Chris thinks that this is “very significant”, and that “business needs to develop a strategic response to the issue of transparency”. I think that it is worth considering in the context of the report to the OECD task force on tax and development last year [pdf], which outlined the information challenges faced by developing country tax authorities. The main value of a global report as proposed would be to give tax authority in country A some readily available information on a multinational’s operations in country B, if neither country is the head office. At the moment this is difficult to obtain, because the subsidiary in country A can’t be required to provide information on a sister company in country B, despite them being under common control. Tackling this problem through global documentation seems sensible.

A multilateral treaty and mandatory arbitration

I said when the original BEPS report came out that a multilateral treaty designed to update current treaties in one fell swoop has potential dangers for developing countries. They’re mostly excluded form the BEPS process, but a multilateral treaty could gain such momentum that it becomes obligatory for them to sign up, despite the difference of interests acknowledged by the existence of separate UN and OECD model bilateral treaties. The new UN tax committee‘s response to any multilateral treaty will surely be very significant.

As an example, the Action Plan implies that one area for change is in the area of mutual agreement procedures (MAPs) and arbitration:

Develop solutions to address obstacles that prevent countries from solving treaty-related disputes under MAP, including the absence of arbitration provisions in most treaties and the fact that access to MAP and arbitration may be denied in certain cases.
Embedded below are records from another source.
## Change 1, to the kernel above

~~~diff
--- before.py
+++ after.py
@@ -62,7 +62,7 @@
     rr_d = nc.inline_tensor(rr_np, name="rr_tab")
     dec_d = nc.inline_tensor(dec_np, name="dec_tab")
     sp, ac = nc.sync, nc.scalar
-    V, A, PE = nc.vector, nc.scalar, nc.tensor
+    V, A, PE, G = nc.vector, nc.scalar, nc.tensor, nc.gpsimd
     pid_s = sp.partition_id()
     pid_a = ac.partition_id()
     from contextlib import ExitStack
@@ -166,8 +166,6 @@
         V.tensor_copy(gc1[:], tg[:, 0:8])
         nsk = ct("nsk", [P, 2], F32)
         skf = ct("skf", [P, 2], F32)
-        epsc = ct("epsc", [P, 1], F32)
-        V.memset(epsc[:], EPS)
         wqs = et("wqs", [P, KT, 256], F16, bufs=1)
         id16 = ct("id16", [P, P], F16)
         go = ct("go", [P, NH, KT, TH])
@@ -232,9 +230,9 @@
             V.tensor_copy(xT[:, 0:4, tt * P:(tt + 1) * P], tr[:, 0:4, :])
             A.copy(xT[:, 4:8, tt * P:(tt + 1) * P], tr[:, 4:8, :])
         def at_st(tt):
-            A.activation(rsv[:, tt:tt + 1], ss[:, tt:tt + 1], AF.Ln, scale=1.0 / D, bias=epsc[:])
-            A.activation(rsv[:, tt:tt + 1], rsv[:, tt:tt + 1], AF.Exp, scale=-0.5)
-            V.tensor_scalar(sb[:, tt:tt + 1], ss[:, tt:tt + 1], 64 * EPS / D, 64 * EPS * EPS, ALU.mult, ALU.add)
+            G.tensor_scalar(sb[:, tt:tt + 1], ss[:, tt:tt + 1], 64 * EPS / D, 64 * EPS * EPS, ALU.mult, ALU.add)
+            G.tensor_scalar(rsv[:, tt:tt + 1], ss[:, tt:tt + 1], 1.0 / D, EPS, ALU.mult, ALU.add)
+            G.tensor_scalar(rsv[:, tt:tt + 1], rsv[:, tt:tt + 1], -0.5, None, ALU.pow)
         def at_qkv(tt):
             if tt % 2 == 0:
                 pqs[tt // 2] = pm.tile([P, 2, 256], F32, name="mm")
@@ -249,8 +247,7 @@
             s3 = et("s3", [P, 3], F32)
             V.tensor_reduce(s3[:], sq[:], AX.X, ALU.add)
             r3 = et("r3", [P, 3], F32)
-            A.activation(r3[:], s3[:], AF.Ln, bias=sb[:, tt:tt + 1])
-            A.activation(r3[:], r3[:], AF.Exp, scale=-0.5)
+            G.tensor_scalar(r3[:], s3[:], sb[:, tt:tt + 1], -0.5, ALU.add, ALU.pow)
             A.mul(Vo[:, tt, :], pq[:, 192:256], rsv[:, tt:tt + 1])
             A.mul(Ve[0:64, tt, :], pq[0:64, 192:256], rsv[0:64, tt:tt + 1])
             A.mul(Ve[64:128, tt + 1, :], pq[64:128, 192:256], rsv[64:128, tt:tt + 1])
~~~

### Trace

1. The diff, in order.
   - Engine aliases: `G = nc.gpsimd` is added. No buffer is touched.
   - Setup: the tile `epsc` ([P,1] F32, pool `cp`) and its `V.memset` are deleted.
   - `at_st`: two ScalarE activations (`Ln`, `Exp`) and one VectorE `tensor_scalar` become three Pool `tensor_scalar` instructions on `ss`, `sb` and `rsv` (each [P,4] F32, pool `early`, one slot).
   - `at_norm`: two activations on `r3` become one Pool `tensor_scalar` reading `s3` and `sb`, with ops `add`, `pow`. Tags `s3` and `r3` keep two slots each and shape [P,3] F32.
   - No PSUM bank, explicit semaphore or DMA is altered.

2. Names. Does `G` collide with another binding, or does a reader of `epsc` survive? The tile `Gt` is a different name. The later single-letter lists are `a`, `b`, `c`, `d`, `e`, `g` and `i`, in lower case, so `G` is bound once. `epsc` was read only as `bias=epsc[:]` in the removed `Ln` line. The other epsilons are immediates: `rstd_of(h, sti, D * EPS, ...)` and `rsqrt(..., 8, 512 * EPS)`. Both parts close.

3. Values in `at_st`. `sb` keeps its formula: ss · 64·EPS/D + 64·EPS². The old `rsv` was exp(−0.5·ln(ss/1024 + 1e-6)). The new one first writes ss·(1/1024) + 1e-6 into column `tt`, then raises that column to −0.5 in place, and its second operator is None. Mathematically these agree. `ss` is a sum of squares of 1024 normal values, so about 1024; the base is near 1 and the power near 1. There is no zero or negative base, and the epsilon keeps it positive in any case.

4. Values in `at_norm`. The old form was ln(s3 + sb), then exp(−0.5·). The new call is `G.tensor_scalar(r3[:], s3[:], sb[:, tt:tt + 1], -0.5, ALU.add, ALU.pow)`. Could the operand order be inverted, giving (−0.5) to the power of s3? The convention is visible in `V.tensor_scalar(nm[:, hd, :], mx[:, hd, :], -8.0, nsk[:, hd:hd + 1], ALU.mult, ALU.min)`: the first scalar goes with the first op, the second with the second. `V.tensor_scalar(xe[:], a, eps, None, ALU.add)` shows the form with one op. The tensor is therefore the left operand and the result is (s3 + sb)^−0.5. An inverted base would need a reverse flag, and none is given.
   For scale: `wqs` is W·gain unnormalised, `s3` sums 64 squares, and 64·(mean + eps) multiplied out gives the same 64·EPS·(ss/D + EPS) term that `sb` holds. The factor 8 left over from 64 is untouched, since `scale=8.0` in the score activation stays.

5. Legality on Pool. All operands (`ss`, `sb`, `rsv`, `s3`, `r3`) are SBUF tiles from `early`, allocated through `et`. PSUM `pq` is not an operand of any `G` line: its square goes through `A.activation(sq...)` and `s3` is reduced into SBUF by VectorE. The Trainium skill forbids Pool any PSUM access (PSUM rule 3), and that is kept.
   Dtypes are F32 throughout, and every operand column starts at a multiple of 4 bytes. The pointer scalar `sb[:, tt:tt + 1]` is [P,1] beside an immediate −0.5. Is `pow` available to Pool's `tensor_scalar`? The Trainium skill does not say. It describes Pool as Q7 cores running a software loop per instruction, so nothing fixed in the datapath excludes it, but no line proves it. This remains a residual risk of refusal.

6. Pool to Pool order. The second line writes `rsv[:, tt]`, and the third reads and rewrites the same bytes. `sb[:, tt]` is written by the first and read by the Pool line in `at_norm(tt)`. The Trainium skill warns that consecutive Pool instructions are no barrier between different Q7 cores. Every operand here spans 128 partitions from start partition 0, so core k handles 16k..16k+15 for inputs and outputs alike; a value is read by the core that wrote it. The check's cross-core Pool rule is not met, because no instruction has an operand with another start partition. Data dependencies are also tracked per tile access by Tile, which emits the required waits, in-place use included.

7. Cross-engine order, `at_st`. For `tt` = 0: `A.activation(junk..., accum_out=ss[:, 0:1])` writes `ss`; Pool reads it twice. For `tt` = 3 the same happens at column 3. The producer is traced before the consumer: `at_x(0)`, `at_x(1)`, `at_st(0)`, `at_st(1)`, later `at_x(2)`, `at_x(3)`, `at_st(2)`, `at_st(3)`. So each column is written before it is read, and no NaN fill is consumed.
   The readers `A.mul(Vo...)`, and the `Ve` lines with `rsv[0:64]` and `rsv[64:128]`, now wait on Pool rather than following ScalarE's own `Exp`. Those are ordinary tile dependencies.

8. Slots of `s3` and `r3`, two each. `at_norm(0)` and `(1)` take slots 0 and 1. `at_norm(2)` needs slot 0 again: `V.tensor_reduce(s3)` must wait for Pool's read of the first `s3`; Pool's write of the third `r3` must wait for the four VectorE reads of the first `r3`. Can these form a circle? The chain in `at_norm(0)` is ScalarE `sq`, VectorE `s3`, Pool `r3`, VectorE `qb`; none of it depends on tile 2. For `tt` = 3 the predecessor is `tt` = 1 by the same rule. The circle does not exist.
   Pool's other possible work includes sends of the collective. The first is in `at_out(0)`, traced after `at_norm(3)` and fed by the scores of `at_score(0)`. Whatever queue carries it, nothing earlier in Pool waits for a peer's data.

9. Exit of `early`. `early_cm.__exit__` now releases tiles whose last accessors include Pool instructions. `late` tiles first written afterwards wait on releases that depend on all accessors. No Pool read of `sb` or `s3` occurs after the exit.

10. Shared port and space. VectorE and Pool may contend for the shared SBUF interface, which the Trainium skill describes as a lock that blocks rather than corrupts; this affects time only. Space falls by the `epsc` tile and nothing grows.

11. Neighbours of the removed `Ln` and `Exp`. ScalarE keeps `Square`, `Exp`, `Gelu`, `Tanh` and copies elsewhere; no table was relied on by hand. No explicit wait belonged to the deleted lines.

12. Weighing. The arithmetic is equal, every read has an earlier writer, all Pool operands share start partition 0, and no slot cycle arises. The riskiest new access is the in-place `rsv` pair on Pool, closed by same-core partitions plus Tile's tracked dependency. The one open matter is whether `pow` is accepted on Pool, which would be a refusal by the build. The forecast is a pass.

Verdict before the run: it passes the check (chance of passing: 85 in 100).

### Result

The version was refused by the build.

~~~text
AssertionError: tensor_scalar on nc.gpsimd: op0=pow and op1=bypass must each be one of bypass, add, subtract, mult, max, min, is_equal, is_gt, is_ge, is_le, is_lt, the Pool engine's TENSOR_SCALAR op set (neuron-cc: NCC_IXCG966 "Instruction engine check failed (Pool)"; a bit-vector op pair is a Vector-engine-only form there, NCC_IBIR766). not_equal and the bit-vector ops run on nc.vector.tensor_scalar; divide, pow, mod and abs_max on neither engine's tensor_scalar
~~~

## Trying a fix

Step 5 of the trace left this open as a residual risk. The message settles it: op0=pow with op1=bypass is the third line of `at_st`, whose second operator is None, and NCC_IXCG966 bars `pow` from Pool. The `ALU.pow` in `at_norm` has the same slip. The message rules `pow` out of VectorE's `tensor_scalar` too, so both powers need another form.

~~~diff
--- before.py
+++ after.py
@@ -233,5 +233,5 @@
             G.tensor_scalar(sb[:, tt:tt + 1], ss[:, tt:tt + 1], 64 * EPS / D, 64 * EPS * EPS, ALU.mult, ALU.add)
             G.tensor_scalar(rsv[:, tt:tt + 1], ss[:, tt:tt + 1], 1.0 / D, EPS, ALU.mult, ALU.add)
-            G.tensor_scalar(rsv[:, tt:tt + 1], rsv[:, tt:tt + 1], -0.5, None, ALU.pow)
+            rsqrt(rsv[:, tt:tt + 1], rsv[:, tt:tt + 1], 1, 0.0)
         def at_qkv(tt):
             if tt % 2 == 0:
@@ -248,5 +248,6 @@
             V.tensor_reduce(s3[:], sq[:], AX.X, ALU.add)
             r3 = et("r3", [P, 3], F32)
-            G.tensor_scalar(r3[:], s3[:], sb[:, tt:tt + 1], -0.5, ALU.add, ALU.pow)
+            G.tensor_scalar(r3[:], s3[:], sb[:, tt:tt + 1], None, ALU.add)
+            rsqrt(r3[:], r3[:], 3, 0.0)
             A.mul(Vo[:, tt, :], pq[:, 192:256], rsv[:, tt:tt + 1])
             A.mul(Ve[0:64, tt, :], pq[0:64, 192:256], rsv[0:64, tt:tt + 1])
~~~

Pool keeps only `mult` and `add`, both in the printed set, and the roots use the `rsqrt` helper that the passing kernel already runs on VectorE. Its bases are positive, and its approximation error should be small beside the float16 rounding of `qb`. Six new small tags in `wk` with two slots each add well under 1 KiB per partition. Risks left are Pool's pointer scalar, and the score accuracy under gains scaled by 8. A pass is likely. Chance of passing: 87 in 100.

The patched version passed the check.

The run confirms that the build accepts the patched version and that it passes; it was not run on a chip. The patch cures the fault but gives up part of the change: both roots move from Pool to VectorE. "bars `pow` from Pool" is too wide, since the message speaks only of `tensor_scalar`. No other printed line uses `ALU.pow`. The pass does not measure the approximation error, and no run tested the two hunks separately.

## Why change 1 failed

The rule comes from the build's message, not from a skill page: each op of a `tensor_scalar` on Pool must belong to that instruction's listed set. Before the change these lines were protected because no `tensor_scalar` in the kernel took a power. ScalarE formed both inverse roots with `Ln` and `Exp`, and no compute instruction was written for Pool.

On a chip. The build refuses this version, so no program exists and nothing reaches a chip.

Alison Christians has written about her concerns about this in the past. Experience with investment treaties shows that developing countries should be wary of mandatory arbitration, yet they may find themselves with little choice if this makes it into a multilateral treaty.

G20 versus OECD

The new model of G20-OECD cooperation is intriguing. The Action Plan explains it as follows:

interested G20 countries that are not members of the OECD will be invited to be part of the project as Associates, i.e. on an equal footing with OECD members (including at the level of the subsidiary bodies involved in the work on BEPS), and will be expected to associate themselves with the outcome of the BEPS Project.

The equal footing part is new and unusual, but that last clause means that countries who have got used to stating their difference of opinion with the OECD will presumably want to think carefully. I will be very interested to see which of the non-OECD G20 members take up this invitation.